Can you explain what you do? I have a vmt timedelta sensor that shows
host time, but how do you sync the openbsd clock to that?

 I don't like the fact that it would require another button.  Couldn't
 ntpd just detect this automatically?  Maybe by detecting that it is
 running inside a VM, or by whatever else?

I think there is resistance to anything that treats VM differently. I
tend to agree. This is a more generic problem of the clock failing to
keep up, and can affect real hardware as well.



Re: ntpd jump ahead

2013-09-04 Thread Reyk Floeter
On Wed, Sep 04, 2013 at 02:39:16PM +0200, Matthieu Herrb wrote:
 On Wed, Sep 04, 2013 at 02:28:00PM +0200, Reyk Floeter wrote:
  
  Bah.  I tend to turn ntpd off and rely on the internal clock
  synchronization of the hypervisor.  But fixing ntpd inside VMs would
  probably be a big win.
 
 the guest drivers in OpenBSD don't provide a time sensor based on the
 host clock. That's something that could be done. I looked quickly at
 doing it for KVM hosts, it seemed not too hard to me. Just haven't got
 enough motivation to actual code it.
 

We do have a timedelta sensor for VMware with vmt(4)

hw.sensors.vmt0.timedelta0=-4.876658 secs, OK, Wed Sep  4 14:39:51.067

Reyk



Re: ntpd jump ahead

2013-09-04 Thread Reyk Floeter
On Wed, Sep 04, 2013 at 08:45:25AM -0400, Ted Unangst wrote:
  Bah.  I tend to turn ntpd off and rely on the internal clock
  synchronization of the hypervisor.  But fixing ntpd inside VMs would
  probably be a big win.
 
 Can you explain what you do? I have a vmt timedelta sensor that shows
 host time, but how do you sync the openbsd clock to that?
 

let the host sync the system clock and hope that it doesn't run off
... but you're right, having a working ntpd would be much better.

  I don't like the fact that it would require another button.  Couldn't
  ntpd just detect this automatically?  Maybe by detecting that it is
  running inside a VM, or by whatever else?
 
 I think there is resistance to anything that treats VM differently.

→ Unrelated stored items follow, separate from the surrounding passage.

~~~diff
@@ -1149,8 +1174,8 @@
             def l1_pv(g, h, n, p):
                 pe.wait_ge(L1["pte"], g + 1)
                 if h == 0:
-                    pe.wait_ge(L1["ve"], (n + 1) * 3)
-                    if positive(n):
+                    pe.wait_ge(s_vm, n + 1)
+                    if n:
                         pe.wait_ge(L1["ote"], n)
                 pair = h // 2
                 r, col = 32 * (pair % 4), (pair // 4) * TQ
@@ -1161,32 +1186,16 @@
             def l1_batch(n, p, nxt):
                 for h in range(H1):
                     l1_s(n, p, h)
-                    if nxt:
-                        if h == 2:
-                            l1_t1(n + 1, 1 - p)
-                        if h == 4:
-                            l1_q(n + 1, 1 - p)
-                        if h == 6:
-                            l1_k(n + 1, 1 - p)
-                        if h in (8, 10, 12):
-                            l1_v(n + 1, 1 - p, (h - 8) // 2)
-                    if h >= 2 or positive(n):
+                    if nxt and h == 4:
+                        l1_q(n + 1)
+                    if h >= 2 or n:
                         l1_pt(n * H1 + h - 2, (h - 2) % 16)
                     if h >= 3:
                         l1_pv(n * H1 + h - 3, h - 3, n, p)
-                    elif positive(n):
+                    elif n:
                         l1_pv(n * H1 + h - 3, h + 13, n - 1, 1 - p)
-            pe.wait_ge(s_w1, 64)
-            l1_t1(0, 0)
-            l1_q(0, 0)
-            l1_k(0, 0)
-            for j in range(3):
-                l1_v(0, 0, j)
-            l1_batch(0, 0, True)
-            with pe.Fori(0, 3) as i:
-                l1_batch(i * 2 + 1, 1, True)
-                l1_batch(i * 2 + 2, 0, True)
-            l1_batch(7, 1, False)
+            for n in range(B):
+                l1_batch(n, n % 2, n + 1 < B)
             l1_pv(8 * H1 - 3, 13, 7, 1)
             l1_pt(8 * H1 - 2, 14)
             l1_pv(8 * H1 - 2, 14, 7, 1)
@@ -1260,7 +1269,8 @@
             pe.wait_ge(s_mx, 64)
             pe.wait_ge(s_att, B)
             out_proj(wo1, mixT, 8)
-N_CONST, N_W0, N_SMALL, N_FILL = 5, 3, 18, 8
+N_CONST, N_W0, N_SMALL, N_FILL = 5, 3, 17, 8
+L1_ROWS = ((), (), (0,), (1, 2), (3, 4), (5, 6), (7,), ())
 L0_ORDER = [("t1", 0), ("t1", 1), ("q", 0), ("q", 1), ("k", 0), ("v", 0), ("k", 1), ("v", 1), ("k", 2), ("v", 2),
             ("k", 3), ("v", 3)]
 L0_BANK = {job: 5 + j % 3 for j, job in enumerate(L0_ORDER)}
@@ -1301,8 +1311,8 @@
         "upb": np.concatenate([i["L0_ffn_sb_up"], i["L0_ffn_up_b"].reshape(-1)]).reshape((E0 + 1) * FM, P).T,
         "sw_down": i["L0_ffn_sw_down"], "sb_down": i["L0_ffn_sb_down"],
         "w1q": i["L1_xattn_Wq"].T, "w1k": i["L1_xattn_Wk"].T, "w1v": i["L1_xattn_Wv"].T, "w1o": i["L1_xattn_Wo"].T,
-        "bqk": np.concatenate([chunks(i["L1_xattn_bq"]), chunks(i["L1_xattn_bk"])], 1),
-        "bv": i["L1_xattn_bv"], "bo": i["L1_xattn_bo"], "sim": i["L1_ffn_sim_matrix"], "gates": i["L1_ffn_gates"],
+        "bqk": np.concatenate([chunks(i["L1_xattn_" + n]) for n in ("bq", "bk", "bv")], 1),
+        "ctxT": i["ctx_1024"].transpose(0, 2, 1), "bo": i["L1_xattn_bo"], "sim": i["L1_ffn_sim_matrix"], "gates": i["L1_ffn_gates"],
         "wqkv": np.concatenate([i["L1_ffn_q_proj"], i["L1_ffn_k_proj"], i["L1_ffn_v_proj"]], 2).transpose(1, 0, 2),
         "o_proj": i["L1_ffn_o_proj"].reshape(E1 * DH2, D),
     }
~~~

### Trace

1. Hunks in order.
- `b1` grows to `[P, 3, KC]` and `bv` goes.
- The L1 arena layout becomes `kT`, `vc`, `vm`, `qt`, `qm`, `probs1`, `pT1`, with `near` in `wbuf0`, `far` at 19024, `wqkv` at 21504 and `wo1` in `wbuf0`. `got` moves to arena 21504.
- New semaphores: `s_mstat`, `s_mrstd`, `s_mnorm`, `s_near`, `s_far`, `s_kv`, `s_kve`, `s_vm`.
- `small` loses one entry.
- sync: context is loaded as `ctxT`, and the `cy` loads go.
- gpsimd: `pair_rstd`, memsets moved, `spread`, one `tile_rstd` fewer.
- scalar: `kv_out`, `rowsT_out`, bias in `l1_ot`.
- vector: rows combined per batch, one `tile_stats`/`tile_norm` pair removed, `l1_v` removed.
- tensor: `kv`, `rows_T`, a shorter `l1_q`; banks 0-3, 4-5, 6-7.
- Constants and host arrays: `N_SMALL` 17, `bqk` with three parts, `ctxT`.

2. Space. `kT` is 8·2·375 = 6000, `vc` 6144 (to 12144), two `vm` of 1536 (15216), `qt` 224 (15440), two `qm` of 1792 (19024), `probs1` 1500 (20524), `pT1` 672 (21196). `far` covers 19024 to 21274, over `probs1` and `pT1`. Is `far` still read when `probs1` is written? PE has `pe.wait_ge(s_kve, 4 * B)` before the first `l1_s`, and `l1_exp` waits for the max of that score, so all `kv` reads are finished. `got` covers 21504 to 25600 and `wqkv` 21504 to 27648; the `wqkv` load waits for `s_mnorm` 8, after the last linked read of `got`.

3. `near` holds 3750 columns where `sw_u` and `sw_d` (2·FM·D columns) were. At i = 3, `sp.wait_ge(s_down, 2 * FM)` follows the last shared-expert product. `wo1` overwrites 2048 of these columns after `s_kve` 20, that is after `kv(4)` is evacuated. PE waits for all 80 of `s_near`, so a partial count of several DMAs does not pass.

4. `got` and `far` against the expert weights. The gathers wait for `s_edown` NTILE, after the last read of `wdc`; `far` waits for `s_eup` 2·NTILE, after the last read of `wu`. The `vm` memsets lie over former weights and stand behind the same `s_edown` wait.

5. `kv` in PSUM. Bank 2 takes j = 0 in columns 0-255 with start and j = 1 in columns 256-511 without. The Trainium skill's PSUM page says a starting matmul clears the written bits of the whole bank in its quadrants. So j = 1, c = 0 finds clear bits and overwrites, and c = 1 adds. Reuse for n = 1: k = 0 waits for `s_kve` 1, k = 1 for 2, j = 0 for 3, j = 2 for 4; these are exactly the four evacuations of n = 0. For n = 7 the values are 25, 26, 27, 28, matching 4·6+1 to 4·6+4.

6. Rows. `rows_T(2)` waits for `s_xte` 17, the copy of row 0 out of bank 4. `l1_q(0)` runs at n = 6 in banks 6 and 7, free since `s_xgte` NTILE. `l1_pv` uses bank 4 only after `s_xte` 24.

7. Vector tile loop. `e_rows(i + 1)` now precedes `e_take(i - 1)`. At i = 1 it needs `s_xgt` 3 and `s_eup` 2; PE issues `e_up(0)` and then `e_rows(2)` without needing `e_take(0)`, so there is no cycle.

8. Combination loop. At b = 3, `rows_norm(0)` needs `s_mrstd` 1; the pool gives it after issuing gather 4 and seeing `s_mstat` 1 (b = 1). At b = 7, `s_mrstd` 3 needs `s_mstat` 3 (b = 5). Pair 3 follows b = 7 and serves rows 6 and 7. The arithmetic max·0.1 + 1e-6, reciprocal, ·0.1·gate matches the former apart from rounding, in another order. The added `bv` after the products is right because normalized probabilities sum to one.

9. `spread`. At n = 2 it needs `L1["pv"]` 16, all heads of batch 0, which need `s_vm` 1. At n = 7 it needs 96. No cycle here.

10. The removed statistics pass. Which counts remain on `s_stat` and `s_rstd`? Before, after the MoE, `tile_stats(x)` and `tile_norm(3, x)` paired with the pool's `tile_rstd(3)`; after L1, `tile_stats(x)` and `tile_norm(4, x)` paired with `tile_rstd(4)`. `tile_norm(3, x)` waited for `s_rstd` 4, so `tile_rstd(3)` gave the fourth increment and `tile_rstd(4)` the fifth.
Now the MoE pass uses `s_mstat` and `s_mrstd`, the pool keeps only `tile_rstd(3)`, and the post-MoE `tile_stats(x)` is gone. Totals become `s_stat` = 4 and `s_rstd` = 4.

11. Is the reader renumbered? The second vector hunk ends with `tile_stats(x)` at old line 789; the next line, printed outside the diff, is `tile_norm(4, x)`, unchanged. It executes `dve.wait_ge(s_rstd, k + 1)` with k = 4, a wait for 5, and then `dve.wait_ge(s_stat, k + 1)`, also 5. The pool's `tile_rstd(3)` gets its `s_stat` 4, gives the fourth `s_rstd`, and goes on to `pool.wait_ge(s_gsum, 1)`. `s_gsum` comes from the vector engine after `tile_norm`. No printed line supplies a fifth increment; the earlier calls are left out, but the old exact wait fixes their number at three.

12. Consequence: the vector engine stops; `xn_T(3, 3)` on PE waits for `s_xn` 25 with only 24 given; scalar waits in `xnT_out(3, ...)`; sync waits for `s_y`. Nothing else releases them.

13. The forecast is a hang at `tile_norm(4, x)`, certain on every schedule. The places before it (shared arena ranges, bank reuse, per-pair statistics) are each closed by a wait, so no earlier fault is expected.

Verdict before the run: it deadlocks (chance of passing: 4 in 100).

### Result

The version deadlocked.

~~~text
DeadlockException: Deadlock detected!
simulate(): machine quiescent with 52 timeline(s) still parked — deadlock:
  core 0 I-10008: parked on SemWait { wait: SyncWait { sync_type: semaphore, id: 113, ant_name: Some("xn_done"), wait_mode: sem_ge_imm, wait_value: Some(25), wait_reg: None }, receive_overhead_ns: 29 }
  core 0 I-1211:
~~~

I
 tend to agree. This is a more generic problem of the clock failing to
 keep up, and can affect real hardware as well.

Can you freeze and continue any other non-VM system?  Is it comparable
with suspend/resume?  If not, than it is a special case that could be
handled without being scared about a VM-specific option.  For
example: The timedelta sensor could tell userland that it might
jump.  ntpd would pick it up from vmt automatically.

I think that adding another button is worse.  It is already annoying
to decide if I want to run ntpd with -s or not.  Now it would add -j
and -s.  What combination is the best for my system?  Who knows?